--- Records ---
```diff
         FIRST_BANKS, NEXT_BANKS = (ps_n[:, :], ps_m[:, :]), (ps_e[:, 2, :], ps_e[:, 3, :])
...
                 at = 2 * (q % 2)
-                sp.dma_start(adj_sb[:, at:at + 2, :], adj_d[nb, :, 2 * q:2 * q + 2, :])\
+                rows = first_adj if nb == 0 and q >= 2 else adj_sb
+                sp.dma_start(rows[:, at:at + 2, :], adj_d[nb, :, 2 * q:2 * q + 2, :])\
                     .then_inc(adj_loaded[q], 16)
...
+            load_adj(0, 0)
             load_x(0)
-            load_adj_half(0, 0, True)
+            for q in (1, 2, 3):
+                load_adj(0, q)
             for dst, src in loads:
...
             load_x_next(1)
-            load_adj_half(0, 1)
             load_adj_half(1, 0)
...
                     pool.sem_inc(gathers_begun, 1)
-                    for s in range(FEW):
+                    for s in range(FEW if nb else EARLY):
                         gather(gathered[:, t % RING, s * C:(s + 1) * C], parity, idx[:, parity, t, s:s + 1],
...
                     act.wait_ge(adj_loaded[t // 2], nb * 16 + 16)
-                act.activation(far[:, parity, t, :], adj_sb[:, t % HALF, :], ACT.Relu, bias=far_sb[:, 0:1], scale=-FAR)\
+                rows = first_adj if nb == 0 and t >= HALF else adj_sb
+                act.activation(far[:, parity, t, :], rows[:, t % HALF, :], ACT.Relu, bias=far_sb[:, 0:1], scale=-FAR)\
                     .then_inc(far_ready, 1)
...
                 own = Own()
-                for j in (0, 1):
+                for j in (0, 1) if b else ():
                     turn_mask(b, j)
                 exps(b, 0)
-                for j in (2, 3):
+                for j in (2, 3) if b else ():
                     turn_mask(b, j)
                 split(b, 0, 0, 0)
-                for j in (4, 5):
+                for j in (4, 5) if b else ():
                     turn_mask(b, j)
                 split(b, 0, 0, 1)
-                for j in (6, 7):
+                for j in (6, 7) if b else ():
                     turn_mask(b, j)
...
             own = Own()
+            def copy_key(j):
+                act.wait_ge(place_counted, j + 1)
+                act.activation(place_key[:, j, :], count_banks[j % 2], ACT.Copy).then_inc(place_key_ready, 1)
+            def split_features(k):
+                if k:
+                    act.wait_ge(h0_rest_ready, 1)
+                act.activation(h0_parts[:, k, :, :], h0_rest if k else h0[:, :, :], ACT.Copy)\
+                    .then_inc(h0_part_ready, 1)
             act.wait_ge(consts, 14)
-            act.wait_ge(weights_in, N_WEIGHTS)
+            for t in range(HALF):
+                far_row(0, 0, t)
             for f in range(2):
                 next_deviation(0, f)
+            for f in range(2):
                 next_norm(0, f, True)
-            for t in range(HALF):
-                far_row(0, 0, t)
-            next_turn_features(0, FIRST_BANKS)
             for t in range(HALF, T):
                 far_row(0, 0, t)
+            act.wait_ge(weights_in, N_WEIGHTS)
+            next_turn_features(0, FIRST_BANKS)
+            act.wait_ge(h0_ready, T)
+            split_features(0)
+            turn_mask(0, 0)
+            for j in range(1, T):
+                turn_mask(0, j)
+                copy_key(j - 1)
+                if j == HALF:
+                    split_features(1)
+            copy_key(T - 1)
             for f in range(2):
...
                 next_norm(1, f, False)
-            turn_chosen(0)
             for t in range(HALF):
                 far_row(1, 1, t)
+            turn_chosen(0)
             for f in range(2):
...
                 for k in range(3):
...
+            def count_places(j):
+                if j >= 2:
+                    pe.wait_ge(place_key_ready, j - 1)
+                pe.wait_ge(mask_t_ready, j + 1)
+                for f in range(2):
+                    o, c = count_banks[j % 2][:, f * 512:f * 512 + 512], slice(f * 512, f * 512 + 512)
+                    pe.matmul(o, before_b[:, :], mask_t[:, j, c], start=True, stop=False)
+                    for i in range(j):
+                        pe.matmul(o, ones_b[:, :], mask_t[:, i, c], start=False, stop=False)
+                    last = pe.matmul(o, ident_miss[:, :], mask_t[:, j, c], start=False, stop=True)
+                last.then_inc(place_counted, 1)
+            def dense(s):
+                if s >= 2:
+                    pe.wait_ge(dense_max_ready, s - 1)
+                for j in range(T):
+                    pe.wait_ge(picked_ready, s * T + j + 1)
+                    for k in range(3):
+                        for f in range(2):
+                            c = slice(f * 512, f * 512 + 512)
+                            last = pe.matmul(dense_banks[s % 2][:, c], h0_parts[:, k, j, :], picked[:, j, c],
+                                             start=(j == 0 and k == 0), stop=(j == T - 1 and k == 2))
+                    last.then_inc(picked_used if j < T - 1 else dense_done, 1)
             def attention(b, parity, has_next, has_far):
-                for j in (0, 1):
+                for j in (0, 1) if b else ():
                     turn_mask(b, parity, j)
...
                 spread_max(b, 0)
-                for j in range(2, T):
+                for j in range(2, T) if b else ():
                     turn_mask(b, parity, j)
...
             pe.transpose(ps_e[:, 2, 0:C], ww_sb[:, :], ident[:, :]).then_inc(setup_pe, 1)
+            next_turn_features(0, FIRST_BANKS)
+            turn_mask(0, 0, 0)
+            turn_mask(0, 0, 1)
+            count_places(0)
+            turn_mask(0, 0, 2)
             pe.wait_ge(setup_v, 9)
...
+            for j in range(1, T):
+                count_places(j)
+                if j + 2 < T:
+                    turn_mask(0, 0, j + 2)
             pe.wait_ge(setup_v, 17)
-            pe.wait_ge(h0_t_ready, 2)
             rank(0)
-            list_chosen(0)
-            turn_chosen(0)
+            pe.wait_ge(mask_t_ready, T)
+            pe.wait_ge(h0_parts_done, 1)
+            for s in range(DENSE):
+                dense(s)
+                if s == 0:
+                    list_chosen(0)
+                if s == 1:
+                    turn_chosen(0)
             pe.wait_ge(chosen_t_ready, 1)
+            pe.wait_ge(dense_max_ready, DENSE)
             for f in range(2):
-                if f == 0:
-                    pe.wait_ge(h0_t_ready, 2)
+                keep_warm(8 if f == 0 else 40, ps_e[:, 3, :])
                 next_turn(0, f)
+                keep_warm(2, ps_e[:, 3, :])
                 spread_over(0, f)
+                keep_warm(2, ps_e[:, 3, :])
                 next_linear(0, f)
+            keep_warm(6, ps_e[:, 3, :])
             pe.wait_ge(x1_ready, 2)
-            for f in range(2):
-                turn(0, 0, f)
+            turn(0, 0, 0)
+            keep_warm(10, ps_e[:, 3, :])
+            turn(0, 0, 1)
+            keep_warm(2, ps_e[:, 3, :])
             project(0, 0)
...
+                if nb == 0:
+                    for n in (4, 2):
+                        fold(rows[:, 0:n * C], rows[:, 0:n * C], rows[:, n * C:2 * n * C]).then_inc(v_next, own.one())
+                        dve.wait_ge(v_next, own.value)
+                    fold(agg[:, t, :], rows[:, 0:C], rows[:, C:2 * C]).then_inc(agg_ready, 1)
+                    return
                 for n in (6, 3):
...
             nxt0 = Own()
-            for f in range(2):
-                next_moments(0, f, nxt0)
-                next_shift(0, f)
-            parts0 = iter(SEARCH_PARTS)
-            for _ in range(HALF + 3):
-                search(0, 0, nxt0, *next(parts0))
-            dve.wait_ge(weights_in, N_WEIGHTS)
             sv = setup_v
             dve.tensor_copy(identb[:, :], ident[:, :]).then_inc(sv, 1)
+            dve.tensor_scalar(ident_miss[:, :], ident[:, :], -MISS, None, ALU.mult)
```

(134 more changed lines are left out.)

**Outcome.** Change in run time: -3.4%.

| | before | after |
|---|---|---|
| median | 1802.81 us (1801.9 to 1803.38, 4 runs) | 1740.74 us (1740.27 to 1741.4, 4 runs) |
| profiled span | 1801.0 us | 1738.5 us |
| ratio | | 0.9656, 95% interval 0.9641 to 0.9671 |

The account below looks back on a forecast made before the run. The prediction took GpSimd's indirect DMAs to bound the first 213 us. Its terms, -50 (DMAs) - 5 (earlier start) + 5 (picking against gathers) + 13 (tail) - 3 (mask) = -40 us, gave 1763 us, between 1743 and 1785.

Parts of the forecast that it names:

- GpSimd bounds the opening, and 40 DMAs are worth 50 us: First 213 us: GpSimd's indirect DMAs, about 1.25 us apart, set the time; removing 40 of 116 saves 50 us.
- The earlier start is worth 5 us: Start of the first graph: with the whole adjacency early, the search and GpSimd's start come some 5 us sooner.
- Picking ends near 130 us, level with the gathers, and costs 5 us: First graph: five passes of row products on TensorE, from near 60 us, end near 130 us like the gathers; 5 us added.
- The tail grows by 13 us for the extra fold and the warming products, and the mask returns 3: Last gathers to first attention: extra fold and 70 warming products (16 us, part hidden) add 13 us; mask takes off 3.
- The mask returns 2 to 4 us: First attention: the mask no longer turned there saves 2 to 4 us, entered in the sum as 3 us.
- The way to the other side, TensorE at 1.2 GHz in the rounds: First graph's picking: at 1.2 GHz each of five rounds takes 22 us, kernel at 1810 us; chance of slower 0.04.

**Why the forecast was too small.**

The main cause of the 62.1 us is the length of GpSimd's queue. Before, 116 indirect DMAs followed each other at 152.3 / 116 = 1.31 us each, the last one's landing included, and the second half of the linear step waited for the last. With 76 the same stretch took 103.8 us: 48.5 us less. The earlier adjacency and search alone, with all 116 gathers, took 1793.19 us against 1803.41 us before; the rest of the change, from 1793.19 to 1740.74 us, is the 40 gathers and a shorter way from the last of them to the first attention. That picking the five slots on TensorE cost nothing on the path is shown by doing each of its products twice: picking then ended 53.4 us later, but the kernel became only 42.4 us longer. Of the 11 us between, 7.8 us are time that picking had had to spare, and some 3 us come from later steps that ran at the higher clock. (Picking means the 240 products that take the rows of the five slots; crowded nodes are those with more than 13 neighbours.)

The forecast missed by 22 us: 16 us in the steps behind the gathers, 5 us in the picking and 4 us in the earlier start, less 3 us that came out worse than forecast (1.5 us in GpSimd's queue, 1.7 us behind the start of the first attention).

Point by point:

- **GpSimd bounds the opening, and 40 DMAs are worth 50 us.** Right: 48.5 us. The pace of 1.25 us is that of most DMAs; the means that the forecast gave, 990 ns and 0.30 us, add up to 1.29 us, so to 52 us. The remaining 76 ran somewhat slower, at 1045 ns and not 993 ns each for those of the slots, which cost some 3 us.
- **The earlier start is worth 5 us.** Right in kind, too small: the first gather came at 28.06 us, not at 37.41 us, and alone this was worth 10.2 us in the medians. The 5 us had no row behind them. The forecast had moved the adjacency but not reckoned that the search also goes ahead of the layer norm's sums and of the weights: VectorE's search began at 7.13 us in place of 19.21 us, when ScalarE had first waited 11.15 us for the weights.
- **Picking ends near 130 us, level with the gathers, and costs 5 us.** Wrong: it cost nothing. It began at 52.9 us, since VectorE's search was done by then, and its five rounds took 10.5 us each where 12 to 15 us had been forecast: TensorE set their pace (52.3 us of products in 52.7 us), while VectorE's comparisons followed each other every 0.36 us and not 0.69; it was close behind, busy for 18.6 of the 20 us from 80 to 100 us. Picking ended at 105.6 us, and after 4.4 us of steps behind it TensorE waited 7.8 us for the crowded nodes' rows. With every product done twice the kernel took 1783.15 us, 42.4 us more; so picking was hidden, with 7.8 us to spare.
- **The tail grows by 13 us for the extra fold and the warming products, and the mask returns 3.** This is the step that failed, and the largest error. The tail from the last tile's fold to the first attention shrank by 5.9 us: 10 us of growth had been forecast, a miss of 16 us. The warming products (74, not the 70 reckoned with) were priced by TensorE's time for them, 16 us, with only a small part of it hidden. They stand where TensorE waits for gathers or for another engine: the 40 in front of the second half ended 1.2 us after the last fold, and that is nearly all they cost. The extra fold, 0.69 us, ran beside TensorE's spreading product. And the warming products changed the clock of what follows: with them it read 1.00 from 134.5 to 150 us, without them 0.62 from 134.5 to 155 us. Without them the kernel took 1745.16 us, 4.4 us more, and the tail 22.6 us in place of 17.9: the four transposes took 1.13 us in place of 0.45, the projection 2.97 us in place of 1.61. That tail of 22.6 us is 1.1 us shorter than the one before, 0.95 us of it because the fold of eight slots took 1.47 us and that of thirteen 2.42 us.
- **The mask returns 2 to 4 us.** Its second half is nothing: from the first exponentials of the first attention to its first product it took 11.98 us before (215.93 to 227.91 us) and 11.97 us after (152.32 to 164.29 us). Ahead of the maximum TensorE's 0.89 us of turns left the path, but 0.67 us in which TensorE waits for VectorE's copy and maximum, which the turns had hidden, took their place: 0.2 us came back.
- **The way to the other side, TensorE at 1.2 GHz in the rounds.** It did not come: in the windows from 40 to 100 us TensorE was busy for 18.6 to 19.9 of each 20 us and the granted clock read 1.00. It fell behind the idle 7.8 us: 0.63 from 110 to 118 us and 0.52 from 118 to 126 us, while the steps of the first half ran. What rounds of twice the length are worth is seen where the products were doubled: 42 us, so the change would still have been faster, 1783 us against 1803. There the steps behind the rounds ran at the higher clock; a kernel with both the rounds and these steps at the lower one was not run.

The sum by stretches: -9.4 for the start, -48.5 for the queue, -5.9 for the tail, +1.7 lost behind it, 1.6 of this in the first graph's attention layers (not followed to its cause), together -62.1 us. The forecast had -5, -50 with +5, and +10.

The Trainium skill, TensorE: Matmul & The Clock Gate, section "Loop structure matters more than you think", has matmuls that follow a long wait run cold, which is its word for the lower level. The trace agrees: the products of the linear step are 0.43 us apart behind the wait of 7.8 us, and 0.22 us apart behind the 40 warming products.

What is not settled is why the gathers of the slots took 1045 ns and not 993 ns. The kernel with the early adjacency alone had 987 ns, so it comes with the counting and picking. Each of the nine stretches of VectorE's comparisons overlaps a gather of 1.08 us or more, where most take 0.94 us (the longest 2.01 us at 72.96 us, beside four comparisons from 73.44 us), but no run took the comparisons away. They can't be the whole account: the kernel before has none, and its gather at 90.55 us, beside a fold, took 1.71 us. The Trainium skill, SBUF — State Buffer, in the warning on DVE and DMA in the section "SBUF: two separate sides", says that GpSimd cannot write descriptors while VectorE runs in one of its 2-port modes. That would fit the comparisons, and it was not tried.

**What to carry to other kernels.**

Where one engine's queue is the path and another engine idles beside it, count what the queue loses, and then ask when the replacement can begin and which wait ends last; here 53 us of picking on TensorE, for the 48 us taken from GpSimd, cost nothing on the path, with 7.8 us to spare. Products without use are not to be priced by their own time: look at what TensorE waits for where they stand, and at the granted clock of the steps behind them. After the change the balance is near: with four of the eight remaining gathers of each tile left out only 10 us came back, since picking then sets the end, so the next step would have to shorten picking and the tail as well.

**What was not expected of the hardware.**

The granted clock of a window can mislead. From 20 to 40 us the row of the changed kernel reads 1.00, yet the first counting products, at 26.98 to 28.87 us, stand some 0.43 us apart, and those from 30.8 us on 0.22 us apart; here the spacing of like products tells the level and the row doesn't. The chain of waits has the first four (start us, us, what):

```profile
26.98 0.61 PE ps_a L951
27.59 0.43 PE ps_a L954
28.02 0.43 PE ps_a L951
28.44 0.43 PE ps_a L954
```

--- To do ---
Tell how many lines of the data above hold the string "shorter". Give only the number.

--- Solution for this exercise ---
2